Continuing from Algorithm for finding collusion spam reviewers To find spam reviewers on online shopping and restaurant review sites We have prepared an algorithm FRAUDAR that finds spam reviewers that camouflage ordinary reviewers.
FRAUDAR is an algorithm that won the Best Paper Award at the 2016 ACM SIGKDD International Conference on Knowledge Discovery and Data Mining (KDD 2016) and was implemented by the authors. Is open to the public](https://www.andrew.cmu.edu/user/bhooi/projects/fraudar/index.html).
This time, Algorithm for discovering colluded spam reviewers can be analyzed more easily. We created the same interface as (https://qiita.com/jkawamoto/items/d2284316cc37cd810bfd).
The FRAUDAR wrapper rgmining-fraudar
created this time is now on PyPI. Since it is registered, it can be installed with the pip
command.
$ pip install --upgrade rgmining-fraudar
A package called fraudar
has been added, and furadar.ReviewGraph
in it is a graph class that implements this algorithm.

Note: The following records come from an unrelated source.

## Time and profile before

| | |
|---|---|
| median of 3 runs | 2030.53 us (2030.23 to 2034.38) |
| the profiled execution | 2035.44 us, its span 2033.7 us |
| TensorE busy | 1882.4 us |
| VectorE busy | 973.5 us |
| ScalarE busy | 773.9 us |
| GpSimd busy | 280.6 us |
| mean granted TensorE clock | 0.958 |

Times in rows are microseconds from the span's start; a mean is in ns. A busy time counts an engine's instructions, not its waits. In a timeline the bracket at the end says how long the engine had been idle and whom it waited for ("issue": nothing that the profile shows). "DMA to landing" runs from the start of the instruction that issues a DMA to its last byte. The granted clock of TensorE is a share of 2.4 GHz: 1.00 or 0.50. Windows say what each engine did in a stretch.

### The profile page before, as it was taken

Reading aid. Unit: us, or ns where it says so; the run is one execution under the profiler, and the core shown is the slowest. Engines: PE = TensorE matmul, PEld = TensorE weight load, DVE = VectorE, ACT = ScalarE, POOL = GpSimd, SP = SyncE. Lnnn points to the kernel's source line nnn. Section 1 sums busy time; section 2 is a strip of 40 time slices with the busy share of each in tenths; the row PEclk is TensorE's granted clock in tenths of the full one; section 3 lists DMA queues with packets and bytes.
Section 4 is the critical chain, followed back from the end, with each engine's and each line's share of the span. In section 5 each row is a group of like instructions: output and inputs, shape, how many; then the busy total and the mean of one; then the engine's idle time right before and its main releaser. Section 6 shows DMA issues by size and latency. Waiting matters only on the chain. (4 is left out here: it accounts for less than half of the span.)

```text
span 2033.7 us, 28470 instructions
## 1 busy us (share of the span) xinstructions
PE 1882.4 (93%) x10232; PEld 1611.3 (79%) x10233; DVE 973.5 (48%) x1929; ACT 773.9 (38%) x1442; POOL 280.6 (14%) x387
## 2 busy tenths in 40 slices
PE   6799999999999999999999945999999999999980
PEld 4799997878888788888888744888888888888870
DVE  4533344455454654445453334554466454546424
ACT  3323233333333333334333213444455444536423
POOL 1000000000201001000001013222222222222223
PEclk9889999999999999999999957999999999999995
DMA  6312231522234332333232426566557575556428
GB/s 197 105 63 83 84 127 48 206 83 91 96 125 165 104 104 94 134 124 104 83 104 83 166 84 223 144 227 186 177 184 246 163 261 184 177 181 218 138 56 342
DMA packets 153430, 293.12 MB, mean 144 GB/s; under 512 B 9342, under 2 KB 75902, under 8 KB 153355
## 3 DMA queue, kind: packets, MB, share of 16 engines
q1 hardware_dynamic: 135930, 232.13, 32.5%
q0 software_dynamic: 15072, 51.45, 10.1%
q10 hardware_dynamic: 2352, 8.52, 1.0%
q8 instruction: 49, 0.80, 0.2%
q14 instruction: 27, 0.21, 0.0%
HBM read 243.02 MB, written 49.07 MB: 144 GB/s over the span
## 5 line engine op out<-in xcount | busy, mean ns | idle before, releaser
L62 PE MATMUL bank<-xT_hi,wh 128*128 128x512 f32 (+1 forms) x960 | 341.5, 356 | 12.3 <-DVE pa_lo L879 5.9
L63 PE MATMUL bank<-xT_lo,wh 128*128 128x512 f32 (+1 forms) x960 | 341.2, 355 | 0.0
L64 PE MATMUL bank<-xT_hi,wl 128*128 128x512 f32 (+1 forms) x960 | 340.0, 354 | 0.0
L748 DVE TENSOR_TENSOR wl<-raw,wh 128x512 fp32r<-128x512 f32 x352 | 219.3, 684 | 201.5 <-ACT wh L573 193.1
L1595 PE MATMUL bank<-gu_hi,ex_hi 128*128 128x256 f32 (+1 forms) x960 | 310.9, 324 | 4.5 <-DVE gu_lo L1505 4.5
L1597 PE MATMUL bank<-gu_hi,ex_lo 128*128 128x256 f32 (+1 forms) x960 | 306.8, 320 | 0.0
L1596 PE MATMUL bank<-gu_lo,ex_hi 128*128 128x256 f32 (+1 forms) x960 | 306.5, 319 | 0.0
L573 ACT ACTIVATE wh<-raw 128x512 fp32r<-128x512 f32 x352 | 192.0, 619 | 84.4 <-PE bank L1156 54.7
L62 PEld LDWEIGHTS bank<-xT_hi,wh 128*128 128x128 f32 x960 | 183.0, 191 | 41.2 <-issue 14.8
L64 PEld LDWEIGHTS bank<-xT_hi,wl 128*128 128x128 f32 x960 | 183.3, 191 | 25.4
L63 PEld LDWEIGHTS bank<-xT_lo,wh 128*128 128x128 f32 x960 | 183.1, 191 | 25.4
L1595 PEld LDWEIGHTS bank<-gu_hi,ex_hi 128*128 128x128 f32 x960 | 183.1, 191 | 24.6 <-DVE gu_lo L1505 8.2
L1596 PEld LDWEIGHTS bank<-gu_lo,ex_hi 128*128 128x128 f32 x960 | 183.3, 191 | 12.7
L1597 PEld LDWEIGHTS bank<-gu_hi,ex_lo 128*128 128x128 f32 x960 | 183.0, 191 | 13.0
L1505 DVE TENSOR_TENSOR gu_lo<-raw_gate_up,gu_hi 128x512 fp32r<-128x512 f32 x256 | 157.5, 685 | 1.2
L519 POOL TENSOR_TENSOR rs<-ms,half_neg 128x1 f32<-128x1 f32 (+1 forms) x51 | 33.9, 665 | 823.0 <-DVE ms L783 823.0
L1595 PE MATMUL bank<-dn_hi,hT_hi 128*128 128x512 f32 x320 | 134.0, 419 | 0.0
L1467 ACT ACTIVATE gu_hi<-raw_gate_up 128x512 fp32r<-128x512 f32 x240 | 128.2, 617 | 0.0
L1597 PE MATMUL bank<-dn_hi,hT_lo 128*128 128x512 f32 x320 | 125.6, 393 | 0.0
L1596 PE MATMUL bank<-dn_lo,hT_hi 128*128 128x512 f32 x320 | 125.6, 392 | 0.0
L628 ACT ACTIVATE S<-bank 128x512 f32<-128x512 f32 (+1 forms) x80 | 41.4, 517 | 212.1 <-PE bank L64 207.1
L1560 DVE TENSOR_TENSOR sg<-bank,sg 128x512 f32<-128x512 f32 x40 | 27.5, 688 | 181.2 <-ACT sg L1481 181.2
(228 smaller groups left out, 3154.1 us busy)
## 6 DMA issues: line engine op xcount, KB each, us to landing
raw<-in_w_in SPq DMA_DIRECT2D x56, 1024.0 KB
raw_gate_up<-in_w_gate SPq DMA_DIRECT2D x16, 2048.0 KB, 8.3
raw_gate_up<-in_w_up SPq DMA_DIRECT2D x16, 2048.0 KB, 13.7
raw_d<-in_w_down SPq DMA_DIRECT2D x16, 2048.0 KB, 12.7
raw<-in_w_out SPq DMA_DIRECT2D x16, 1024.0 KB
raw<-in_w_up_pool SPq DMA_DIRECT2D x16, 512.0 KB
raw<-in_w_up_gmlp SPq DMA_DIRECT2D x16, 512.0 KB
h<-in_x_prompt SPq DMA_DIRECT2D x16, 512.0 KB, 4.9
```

The constructor of the ReviewGraph class receives a parameter of how many types of camouflage patterns to consider as an option and a sub-algorithm used internally, but I think that only the former should be given according to the dataset (both defaults are fine).
import fraudar
#For example, consider a camouflage of 10 patterns.
n = 10
graph = fraudar.ReviewGraph(n)
Then add reviewers, products, and reviews to the graph. It can be added in the same way as the example in Algorithm for finding colluded spam reviewers.
reviewers = [graph.new_reviewer("reviewer-{0}".format(i)) for i in range(2)]
products = [graph.new_product("product-{0}".format(i)) for i in range(3)]
graph.add_review(reviewers[0], products[0], 0.2)
graph.add_review(reviewers[0], products[1], 0.9)
graph.add_review(reviewers[0], products[2], 0.6)
graph.add_review(reviewers[1], products[0], 0.1)
graph.add_review(reviewers[1], products[1], 0.7)
It becomes. Reviewers and products are created using the new_reviewer
, new_product
methods of ReviewGraph
.
The review is added by the ʻadd_review` method.
To execute the algorithm, call the ʻupdate` method only once.
graph.update()
Finally, the analysis result is acquired.
The reviewer returned by the new_reviewer
method has an attribute of ʻanomalous_score`.
This attribute is set to 1 if the reviewer is determined to be singular (spammer), otherwise to 0.
for r in graph.reviewers:
print(r.name, r.anomalous_score)
Also, the product object returned by the new_product
method has an attribute called summary
.
This value returns the average of the reviews of the reviewers who were not judged to be singular.
for p in graph.products:
print(p.name, p.summary)
Following on from Fraud Eagle algorithm for finding collusion spam reviewers, we created a wrapper for the FRAUDAR algorithm. Both have Common API so that they can handle Dataset for evaluation of spam reviewer detection algorithm. io / modules / dataset_io.html # graph-interface) is provided, so I think you can easily compare the behavior.